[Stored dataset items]
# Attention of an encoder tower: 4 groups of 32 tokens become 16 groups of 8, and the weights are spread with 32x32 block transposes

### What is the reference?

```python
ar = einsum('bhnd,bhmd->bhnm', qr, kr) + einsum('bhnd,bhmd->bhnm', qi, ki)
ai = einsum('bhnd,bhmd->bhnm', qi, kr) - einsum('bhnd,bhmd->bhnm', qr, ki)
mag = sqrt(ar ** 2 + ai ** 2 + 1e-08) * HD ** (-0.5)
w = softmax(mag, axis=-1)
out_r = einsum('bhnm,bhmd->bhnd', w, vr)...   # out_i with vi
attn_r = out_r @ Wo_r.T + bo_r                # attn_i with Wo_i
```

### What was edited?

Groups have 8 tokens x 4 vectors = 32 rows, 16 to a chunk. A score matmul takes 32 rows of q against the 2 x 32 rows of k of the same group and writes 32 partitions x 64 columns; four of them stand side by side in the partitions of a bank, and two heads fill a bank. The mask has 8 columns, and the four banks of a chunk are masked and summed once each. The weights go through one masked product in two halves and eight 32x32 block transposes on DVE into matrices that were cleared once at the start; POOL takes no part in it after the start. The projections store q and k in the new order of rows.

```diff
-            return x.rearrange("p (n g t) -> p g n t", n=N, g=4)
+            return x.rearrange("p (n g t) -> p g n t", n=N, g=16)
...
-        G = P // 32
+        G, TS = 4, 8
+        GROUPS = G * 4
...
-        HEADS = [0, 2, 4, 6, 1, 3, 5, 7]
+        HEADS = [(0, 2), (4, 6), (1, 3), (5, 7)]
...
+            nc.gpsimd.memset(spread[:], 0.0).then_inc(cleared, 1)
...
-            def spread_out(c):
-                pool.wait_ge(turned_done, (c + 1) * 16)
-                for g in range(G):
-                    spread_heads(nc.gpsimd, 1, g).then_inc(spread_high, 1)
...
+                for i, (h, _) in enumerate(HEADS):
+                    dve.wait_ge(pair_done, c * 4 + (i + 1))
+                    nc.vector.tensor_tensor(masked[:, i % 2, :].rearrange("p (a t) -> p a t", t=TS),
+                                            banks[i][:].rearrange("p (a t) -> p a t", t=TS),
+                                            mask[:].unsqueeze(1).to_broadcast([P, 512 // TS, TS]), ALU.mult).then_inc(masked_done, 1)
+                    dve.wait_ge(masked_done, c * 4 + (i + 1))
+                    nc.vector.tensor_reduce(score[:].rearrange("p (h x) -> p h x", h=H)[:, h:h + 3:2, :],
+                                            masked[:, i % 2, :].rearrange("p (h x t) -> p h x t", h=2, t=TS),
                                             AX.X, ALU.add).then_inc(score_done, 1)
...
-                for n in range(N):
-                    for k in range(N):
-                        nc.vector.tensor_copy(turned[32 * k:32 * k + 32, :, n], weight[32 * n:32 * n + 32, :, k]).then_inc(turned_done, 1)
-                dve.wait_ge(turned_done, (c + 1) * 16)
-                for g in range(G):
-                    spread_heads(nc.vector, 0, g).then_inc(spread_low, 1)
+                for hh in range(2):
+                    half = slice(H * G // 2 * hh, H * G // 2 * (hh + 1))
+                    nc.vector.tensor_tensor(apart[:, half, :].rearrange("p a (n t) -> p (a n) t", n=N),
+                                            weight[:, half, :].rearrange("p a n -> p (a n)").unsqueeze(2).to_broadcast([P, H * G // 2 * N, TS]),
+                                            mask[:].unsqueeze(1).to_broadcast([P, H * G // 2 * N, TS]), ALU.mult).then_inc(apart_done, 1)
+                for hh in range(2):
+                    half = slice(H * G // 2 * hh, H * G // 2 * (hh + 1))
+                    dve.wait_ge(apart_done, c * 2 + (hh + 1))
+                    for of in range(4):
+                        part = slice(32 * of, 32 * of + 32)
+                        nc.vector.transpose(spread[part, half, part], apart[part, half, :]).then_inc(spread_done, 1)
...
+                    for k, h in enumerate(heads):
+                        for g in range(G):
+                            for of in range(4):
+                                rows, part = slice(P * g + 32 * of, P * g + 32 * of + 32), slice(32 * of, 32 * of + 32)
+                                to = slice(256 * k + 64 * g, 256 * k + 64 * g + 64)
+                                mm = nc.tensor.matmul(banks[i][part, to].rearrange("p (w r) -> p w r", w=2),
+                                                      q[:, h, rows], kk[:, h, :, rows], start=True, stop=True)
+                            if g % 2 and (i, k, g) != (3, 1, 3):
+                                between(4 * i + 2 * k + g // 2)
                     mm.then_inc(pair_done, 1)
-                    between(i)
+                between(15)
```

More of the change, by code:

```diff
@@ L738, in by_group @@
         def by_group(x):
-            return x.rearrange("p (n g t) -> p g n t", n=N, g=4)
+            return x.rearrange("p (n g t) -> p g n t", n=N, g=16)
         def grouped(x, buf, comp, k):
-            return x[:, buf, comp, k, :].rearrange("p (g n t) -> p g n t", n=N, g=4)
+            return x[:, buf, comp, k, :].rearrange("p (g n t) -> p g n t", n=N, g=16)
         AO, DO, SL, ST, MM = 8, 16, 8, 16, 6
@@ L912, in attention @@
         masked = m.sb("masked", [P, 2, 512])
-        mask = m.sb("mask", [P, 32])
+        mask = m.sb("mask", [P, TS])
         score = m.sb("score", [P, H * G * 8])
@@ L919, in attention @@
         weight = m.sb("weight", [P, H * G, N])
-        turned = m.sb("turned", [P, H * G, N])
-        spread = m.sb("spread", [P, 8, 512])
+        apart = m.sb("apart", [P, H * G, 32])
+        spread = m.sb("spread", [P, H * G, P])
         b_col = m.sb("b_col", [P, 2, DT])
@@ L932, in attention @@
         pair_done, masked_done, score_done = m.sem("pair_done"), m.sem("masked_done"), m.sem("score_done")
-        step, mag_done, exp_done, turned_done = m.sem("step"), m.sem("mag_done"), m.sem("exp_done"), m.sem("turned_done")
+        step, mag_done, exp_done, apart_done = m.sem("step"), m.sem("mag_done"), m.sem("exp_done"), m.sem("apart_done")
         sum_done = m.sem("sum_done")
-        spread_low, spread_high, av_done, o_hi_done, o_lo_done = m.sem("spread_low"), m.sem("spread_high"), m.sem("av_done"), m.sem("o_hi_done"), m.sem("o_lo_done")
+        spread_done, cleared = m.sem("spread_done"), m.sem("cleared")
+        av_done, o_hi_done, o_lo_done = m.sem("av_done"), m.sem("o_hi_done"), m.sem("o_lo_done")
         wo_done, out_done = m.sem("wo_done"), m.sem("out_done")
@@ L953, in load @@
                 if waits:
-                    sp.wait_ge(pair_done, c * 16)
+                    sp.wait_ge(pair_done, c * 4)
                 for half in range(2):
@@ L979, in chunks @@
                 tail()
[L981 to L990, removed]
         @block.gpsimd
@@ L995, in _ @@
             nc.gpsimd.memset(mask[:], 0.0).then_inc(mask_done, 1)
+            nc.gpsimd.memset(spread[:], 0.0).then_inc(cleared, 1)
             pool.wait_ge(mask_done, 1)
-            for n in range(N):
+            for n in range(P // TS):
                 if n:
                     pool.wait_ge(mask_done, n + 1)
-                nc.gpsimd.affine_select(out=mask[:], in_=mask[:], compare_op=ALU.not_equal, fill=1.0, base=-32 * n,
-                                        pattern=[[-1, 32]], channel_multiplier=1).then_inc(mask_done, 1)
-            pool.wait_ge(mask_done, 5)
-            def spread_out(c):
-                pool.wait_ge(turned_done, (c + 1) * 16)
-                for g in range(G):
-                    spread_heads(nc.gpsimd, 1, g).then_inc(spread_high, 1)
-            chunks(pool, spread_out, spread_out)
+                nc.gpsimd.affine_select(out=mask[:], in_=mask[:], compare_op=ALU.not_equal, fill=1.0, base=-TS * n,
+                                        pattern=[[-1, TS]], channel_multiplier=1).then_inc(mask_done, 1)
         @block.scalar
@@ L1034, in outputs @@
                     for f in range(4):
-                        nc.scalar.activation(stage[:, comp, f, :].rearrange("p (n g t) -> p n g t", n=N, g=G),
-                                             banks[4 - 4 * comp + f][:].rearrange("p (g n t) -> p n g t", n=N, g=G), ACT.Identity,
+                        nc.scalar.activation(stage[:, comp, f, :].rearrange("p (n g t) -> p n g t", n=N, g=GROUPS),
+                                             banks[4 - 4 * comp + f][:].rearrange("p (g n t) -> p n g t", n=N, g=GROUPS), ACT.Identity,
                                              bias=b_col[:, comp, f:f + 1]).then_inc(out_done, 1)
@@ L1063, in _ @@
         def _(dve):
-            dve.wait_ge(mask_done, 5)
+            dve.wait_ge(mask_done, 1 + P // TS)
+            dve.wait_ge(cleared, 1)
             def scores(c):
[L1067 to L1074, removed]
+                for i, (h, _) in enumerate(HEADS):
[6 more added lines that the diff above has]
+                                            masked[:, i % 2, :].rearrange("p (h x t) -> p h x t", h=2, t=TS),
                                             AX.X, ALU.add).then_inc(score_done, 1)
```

> **THE TASK**
Filter the records down to the lines containing the word "between", and copy those.

> **EXERCISE SOLUTION**
+                                between(4 * i + 2 * k + g // 2)
-                    between(i)
+                between(15)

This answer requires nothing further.